I’ve given you all the freedom to develop your hypothetical myth, In which all that took place was a story of how God made an impressive rock. The rock served no other function, according to your myth other than as showcase of God impressiveness.

Maybe you need to develop you myth more with this divinely formed rocked served some necessary purpose for the community, other than an awe of its impressiveness. I mean your rock myth, doesn’t even showcase a god with any concern for these people, or their lives.

They already believed before the rock incident in gods that gave them hope and purpose. The rock just fosters that faith. You accept the rock serves that function.

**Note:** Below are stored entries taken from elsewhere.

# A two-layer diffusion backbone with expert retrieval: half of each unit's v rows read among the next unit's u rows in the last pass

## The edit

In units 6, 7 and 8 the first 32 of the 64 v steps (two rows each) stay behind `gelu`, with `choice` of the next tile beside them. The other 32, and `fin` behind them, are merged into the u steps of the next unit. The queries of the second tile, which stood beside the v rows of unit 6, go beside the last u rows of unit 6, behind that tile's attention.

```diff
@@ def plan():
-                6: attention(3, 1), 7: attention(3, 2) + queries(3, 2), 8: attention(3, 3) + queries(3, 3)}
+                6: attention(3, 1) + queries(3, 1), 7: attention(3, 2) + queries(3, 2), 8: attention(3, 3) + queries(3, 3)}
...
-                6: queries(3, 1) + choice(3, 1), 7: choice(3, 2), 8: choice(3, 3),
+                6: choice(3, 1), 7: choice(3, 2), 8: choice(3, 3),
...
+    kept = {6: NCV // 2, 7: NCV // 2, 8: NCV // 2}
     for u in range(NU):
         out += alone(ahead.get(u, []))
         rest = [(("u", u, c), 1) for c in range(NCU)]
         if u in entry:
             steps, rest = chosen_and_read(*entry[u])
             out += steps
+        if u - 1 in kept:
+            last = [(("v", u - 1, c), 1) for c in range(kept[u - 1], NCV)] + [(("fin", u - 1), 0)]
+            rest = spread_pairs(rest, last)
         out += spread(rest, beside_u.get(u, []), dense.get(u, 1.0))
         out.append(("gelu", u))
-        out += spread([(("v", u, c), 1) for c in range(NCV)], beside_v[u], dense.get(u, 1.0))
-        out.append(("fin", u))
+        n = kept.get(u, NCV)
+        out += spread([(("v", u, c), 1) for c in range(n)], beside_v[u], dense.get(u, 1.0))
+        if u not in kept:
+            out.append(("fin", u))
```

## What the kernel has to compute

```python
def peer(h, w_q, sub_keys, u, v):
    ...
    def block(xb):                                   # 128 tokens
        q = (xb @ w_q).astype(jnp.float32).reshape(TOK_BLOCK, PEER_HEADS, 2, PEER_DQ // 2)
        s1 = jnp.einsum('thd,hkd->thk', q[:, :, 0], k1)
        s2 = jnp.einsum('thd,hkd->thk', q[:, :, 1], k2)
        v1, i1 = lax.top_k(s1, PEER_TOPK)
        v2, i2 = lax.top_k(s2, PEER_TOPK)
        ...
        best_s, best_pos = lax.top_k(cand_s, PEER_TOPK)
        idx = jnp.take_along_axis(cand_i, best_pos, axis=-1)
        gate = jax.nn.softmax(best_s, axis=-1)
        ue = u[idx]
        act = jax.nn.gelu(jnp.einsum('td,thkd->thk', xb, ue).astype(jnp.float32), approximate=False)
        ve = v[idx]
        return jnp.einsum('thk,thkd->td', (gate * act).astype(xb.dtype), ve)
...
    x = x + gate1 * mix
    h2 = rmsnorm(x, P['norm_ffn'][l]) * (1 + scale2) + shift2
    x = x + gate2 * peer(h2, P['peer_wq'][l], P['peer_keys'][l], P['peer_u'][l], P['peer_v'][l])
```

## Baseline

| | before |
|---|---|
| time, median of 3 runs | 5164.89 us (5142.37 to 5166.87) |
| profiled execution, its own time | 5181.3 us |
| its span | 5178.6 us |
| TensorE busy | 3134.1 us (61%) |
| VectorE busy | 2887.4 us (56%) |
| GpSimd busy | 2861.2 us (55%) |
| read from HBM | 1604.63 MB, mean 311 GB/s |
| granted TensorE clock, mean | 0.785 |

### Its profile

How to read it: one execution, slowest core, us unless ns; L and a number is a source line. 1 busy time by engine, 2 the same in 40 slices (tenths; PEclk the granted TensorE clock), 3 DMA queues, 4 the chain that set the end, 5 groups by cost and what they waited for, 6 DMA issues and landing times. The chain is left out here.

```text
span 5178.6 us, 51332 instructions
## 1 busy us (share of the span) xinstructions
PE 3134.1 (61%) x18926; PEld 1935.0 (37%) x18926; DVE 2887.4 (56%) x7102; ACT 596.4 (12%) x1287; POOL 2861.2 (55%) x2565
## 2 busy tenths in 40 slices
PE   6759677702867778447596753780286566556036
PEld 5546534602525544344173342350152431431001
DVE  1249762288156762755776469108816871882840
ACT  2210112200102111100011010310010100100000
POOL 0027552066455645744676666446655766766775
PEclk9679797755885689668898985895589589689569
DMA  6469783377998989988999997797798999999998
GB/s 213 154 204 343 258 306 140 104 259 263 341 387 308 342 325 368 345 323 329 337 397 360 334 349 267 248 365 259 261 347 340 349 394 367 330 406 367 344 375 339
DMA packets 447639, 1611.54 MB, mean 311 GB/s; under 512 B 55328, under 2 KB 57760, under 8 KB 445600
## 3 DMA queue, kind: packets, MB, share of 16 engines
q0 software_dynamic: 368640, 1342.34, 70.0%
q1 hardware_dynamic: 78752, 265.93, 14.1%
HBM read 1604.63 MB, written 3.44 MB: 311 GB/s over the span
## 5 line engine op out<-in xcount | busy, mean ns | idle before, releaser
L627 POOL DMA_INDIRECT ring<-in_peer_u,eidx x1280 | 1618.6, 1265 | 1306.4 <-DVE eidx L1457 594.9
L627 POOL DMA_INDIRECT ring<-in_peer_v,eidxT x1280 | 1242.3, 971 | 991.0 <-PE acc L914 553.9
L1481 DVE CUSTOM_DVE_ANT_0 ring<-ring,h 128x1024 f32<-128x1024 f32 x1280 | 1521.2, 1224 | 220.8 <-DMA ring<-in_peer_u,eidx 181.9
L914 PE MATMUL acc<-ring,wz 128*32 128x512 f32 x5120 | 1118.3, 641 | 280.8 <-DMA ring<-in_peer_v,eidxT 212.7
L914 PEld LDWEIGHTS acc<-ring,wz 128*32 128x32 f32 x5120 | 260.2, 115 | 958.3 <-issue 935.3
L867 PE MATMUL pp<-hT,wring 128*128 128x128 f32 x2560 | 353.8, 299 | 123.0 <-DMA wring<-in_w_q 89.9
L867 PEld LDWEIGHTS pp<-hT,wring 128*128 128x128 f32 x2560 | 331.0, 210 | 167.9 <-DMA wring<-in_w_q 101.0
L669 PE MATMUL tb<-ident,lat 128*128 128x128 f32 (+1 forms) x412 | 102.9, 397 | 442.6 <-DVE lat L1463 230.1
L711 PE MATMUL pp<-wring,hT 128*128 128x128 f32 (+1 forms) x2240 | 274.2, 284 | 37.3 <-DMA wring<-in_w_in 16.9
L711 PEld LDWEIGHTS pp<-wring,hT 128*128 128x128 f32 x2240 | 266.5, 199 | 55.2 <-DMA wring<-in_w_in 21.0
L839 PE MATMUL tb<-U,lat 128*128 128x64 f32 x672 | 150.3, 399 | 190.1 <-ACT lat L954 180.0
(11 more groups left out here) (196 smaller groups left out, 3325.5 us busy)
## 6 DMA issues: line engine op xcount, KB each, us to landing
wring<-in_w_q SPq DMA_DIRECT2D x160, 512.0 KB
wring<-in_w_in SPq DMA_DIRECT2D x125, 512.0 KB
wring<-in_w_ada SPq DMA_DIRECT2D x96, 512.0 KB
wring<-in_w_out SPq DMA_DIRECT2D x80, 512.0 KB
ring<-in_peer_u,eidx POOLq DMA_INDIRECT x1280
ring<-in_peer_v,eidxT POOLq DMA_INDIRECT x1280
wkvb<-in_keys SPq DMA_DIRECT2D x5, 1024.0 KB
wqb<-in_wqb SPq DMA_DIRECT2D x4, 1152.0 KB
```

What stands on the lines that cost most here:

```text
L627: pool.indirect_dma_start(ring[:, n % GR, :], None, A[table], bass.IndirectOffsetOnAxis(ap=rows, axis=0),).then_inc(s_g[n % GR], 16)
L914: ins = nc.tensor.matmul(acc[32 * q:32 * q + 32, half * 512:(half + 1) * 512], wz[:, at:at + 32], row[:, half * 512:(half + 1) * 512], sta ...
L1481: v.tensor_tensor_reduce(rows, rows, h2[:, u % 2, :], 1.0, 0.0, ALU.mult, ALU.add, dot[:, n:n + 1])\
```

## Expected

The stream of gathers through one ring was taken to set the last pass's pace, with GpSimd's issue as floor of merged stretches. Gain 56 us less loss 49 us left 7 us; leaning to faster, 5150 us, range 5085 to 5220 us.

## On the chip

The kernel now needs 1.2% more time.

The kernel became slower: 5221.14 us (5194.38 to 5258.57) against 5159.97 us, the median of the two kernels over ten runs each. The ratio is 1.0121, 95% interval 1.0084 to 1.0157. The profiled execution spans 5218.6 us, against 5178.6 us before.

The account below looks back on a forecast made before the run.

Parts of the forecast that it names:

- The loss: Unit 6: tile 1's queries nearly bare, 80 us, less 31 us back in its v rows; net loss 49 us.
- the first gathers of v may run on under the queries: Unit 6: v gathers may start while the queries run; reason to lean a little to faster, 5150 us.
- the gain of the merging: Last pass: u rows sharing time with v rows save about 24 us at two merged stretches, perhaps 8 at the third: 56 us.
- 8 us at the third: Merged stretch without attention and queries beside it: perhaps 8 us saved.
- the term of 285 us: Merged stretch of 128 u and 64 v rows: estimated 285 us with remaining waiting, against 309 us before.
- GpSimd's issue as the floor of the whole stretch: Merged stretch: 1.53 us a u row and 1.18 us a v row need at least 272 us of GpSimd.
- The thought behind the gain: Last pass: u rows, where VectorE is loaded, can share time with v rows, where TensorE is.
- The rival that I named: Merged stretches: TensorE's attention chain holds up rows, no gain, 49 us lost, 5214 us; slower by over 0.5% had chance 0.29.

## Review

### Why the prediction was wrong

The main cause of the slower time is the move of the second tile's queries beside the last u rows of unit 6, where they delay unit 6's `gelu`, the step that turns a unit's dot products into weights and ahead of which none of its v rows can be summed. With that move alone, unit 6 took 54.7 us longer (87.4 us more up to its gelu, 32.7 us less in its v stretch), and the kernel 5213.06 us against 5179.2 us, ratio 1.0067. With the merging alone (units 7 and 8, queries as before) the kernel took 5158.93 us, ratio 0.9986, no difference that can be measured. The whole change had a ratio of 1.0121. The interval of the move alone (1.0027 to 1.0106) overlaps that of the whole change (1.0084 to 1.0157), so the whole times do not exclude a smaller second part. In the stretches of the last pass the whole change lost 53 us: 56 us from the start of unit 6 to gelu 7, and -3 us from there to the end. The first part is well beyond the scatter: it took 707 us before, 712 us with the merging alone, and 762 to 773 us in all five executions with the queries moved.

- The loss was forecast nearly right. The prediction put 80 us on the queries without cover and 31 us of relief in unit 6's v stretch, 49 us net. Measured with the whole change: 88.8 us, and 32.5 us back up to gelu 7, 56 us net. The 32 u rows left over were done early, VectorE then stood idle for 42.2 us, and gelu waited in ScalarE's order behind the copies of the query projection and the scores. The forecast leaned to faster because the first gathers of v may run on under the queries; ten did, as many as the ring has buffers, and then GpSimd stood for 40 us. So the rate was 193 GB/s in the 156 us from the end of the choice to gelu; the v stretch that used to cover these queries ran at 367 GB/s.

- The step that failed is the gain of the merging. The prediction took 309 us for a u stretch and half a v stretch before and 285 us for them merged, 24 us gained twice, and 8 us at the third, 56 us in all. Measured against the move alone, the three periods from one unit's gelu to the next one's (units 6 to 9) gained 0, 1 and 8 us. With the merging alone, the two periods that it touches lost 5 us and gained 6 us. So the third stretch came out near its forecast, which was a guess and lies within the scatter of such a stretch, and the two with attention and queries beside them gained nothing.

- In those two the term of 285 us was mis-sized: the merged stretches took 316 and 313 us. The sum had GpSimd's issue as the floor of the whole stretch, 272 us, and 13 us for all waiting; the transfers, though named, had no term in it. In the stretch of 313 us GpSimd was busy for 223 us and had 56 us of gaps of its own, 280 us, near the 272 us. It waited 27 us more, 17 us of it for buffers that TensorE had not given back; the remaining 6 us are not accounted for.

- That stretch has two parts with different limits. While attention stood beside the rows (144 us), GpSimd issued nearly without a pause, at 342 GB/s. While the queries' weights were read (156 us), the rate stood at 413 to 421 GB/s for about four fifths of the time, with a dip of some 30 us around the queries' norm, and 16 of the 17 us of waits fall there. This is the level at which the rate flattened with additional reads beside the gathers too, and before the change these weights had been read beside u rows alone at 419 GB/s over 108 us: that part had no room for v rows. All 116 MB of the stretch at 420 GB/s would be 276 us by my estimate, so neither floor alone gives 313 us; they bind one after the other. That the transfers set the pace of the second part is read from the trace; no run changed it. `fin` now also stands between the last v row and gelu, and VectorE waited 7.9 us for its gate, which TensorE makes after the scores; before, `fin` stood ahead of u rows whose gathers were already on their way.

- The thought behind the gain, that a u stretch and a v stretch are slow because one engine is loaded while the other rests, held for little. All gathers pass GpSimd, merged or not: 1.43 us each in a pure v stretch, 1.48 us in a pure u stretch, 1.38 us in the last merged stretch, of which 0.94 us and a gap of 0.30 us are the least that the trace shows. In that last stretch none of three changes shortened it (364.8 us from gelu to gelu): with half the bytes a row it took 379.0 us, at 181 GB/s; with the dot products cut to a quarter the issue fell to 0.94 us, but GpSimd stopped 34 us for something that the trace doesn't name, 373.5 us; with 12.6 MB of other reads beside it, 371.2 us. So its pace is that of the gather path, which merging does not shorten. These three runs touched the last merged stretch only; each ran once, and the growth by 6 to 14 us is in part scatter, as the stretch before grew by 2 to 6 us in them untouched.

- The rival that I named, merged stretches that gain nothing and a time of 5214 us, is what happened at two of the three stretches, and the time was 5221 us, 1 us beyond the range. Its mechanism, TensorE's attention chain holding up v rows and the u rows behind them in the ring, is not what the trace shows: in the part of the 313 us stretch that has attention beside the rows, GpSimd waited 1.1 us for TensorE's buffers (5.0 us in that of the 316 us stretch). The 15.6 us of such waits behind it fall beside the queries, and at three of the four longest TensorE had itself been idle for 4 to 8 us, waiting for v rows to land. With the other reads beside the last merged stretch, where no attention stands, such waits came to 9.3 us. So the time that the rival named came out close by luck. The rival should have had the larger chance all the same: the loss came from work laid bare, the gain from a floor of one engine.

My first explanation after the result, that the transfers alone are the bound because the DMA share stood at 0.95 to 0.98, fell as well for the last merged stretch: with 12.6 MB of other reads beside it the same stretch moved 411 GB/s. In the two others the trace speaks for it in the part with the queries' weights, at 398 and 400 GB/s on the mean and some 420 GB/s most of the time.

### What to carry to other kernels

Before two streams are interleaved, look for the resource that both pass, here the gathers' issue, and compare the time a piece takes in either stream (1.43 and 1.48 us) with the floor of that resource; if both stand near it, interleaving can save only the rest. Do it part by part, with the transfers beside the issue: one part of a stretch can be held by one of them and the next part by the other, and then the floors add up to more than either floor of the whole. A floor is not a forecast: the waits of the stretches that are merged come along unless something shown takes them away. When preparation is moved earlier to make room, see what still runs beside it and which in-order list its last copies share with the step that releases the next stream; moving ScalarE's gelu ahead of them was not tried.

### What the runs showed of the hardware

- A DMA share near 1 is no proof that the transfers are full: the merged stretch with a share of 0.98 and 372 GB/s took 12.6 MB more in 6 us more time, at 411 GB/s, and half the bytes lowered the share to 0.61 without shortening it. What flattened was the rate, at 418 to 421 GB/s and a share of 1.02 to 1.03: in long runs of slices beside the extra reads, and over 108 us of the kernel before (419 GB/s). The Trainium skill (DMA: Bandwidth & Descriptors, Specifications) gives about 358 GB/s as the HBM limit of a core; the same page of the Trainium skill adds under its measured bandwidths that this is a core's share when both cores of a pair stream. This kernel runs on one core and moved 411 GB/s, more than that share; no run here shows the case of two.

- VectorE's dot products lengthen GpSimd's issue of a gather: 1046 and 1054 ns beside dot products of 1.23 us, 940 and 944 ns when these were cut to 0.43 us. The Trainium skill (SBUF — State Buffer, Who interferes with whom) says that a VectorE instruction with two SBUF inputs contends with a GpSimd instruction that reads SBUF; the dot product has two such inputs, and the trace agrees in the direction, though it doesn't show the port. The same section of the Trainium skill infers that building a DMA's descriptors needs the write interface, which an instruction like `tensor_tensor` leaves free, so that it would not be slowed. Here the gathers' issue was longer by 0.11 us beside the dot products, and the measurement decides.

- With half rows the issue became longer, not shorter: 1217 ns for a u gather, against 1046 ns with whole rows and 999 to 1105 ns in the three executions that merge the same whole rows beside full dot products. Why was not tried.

I don't get what's difficult about this.

Quote:
(September 3, 2019 at 11:25 pm)Grandizer Wrote: Some people would argue these stories are meant to be taken allegorically. What exactly would your argument to that be?

That it was to be taken as both, as real and symbolic.

Christ death was tragic defeat for the messiah, an irreconcilable fate, unexpected even by his own followers. If the resurrection wasn’t real, than their hope was more a product of desperation, than real, a desperate attempt to reconcile the irreconcilable. It’s becomes more or less the reality of nihilism, a clinging to hope that doesn’t exist.

The cross becomes the human symbol of despair, not of any victory or defeat of it, but the triumph of misery.

That's what you would argue with people who question the literal interpretation of the accounts of the resurrection? They could just simply say you're wrong. The Resurrection happening literally would he absurd. It makes sense only if taken symbolically.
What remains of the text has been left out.